Look through the data below for the line with "L0_ffn_bg: float32 [8]", and transcribe it exactly together with each line after it up to and including the line with "The easiest place". Give nothing else.

** Supplied records follows **

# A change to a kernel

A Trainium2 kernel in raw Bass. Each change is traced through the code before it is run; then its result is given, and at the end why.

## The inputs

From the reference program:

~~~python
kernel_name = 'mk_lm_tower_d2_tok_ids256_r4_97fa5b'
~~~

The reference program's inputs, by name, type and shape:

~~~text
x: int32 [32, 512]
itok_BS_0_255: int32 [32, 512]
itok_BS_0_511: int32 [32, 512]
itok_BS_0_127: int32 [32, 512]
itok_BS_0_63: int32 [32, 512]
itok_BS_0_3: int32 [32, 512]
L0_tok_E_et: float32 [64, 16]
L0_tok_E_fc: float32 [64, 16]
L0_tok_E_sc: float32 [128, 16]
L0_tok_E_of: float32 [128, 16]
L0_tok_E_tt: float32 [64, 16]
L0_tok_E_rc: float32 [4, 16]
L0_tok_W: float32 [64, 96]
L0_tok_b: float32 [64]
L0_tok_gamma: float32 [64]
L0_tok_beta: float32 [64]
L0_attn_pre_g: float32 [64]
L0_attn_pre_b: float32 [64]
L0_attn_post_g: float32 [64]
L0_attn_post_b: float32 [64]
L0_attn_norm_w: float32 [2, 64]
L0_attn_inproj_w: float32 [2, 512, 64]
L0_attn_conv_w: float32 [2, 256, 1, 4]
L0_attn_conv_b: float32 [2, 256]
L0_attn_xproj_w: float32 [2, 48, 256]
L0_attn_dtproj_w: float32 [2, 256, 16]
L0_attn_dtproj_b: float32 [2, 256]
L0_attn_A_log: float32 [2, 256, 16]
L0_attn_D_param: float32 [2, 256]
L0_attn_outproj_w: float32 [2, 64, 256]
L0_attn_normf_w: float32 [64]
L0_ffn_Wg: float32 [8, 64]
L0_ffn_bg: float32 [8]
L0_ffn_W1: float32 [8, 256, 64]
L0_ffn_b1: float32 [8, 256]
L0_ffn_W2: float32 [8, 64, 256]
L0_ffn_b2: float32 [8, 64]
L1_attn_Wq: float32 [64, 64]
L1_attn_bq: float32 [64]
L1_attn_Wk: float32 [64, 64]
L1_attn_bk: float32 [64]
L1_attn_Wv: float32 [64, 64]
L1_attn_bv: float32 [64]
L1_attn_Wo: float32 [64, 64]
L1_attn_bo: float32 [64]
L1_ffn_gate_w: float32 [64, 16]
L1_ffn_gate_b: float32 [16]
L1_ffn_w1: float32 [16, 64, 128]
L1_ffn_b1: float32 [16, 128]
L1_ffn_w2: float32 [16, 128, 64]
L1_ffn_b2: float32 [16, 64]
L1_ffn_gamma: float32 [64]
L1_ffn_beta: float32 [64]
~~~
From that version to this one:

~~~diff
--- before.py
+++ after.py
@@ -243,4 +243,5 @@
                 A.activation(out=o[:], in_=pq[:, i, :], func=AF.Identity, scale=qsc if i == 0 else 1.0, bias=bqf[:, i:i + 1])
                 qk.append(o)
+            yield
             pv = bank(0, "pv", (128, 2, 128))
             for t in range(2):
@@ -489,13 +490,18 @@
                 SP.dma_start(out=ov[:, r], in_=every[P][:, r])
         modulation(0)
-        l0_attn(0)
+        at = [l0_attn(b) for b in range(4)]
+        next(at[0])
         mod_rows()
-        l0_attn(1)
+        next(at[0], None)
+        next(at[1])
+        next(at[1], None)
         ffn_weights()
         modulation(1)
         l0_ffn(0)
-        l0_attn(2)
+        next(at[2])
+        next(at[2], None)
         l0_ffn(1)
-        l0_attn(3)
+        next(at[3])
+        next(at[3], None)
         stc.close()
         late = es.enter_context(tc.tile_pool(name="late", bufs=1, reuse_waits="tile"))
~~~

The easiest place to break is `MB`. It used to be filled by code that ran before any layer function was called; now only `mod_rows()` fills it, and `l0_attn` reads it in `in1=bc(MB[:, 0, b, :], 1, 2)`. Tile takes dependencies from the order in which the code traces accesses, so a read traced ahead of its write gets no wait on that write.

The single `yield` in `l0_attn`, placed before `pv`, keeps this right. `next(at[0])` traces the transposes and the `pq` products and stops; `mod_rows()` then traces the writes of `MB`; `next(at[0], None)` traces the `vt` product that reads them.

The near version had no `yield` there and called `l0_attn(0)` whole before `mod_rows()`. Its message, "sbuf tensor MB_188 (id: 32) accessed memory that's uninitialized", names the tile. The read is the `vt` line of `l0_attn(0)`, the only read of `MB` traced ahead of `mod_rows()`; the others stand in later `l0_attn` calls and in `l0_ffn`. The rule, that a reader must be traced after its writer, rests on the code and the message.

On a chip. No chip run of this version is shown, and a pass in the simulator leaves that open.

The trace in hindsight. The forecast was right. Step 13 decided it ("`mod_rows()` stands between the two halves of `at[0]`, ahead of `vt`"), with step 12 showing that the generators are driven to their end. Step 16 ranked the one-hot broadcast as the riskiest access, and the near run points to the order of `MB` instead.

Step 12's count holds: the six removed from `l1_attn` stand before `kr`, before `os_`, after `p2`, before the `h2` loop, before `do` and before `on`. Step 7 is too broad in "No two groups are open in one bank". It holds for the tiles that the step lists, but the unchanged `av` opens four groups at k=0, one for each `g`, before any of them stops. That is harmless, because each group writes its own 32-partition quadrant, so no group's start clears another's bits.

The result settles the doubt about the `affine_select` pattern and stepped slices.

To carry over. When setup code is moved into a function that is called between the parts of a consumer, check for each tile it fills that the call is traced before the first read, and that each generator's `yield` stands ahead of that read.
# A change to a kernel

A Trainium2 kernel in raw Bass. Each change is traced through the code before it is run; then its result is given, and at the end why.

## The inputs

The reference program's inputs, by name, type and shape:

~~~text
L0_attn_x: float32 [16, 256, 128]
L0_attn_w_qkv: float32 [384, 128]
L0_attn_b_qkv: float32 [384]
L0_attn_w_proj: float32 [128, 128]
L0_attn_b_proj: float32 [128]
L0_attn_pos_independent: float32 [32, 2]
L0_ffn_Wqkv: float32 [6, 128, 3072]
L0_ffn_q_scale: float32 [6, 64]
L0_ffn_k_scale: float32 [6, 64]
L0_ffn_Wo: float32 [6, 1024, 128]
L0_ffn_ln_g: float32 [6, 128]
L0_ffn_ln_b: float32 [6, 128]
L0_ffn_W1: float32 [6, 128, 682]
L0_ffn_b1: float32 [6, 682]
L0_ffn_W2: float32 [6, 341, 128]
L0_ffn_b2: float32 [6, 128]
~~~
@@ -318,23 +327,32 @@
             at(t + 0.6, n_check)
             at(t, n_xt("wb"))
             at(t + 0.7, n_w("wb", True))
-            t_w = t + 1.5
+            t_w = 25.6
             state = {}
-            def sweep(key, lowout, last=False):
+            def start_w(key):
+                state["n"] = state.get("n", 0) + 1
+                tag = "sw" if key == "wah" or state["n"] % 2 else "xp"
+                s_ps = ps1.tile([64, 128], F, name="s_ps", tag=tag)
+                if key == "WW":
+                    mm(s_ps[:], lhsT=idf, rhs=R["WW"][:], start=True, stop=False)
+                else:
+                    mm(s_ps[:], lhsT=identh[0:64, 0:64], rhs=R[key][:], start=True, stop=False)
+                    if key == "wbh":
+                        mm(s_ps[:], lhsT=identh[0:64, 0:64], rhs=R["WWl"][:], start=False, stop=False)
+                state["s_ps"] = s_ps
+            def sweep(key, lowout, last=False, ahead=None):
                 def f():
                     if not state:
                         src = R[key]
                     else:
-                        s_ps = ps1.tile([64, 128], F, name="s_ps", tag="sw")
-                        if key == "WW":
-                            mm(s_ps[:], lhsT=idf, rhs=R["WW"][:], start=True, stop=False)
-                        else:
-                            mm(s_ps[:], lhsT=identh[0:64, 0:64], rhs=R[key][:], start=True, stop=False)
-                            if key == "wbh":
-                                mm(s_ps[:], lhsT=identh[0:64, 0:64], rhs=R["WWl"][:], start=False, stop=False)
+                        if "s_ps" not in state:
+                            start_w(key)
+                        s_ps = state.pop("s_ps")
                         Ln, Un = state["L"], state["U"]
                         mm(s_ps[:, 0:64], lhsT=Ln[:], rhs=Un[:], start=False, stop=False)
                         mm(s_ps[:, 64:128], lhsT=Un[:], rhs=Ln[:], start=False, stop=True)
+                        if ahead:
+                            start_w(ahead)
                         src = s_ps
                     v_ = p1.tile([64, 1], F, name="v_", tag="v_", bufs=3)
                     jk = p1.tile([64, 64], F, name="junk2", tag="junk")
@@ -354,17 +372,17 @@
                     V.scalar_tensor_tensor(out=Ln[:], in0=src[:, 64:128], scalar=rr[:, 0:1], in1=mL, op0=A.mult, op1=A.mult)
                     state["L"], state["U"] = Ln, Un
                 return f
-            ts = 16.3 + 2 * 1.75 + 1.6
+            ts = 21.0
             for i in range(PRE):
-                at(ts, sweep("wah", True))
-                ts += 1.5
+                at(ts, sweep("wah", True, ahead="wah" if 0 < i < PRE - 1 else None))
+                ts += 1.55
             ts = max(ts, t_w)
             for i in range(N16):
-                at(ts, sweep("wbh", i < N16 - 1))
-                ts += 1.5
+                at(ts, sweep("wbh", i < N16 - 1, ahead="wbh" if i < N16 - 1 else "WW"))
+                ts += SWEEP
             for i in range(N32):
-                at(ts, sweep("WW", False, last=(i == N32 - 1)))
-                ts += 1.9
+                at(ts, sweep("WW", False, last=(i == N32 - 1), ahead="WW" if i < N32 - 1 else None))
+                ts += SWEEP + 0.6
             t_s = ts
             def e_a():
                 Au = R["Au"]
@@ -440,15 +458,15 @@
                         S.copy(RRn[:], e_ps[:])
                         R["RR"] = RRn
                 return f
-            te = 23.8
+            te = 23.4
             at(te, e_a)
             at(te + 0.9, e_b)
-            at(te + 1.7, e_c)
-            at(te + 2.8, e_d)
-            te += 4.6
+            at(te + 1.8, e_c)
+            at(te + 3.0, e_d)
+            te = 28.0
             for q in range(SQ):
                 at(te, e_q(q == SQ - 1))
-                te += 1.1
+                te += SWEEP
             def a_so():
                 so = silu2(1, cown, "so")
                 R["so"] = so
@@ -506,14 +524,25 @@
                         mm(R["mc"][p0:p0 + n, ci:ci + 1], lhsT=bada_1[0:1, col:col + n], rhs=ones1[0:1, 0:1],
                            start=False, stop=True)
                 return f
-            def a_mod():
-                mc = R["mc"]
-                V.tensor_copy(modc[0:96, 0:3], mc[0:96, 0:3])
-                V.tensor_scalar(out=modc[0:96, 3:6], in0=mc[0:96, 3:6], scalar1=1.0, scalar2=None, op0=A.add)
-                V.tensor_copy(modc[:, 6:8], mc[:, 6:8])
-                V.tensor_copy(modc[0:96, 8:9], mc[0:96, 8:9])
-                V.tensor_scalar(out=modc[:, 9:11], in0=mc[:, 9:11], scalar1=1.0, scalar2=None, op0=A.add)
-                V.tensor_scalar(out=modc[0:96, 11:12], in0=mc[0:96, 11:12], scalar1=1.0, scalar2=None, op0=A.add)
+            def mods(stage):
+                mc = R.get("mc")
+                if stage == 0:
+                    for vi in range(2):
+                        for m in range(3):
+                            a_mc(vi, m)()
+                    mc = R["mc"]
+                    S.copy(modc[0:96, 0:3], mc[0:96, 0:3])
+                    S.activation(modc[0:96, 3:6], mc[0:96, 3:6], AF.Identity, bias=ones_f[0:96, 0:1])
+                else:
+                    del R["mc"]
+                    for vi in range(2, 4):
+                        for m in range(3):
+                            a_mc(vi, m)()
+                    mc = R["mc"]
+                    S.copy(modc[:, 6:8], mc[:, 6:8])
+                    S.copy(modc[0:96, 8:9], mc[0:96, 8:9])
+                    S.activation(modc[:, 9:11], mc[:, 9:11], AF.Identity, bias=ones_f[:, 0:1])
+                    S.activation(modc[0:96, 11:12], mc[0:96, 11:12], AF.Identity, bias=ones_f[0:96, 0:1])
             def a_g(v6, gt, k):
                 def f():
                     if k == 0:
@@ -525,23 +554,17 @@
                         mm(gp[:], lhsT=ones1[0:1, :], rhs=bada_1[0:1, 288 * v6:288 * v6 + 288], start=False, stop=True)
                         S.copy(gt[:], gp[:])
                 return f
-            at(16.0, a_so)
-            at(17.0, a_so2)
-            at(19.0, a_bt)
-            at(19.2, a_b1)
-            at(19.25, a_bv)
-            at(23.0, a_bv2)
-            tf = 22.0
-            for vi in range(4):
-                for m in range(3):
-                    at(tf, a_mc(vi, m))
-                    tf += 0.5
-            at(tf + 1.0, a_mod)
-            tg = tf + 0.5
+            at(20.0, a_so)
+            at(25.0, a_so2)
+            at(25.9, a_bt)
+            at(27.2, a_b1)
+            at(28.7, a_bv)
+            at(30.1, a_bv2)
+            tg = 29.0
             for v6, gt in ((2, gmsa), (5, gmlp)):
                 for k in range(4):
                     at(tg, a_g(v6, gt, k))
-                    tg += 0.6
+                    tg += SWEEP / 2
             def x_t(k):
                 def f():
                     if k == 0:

** End of Supplied records **

- Answer space:
L0_ffn_bg: float32 [8]
L0_ffn_W1: float32 [8, 256, 64]
L0_ffn_b1: float32 [8, 256]
L0_ffn_W2: float32 [8, 64, 256]
L0_ffn_b2: float32 [8, 64]
L1_attn_Wq: float32 [64, 64]
L1_attn_bq: float32 [64]
L1_attn_Wk: float32 [64, 64]
L1_attn_bk: float32 [64]
L1_attn_Wv: float32 [64, 64]
L1_attn_bv: float32 [64]
L1_attn_Wo: float32 [64, 64]
L1_attn_bo: float32 [64]
L1_ffn_gate_w: float32 [64, 16]
L1_ffn_gate_b: float32 [16]
L1_ffn_w1: float32 [16, 64, 128]
L1_ffn_b1: float32 [16, 128]
L1_ffn_w2: float32 [16, 128, 64]
L1_ffn_b2: float32 [16, 64]
L1_ffn_gamma: float32 [64]
L1_ffn_beta: float32 [64]
~~~
From that version to this one:

~~~diff
--- before.py
+++ after.py
@@ -243,4 +243,5 @@
                 A.activation(out=o[:], in_=pq[:, i, :], func=AF.Identity, scale=qsc if i == 0 else 1.0, bias=bqf[:, i:i + 1])
                 qk.append(o)
+            yield
             pv = bank(0, "pv", (128, 2, 128))
             for t in range(2):
@@ -489,13 +490,18 @@
                 SP.dma_start(out=ov[:, r], in_=every[P][:, r])
         modulation(0)
-        l0_attn(0)
+        at = [l0_attn(b) for b in range(4)]
+        next(at[0])
         mod_rows()
-        l0_attn(1)
+        next(at[0], None)
+        next(at[1])
+        next(at[1], None)
         ffn_weights()
         modulation(1)
         l0_ffn(0)
-        l0_attn(2)
+        next(at[2])
+        next(at[2], None)
         l0_ffn(1)
-        l0_attn(3)
+        next(at[3])
+        next(at[3], None)
         stc.close()
         late = es.enter_context(tc.tile_pool(name="late", bufs=1, reuse_waits="tile"))
~~~

The easiest place to break is `MB`. It used to be filled by code that ran before any layer function was called; now only `mod_rows()` fills it, and `l0_attn` reads it in `in1=bc(MB[:, 0, b, :], 1, 2)`. Tile takes dependencies from the order in which the code traces accesses, so a read traced ahead of its write gets no wait on that write.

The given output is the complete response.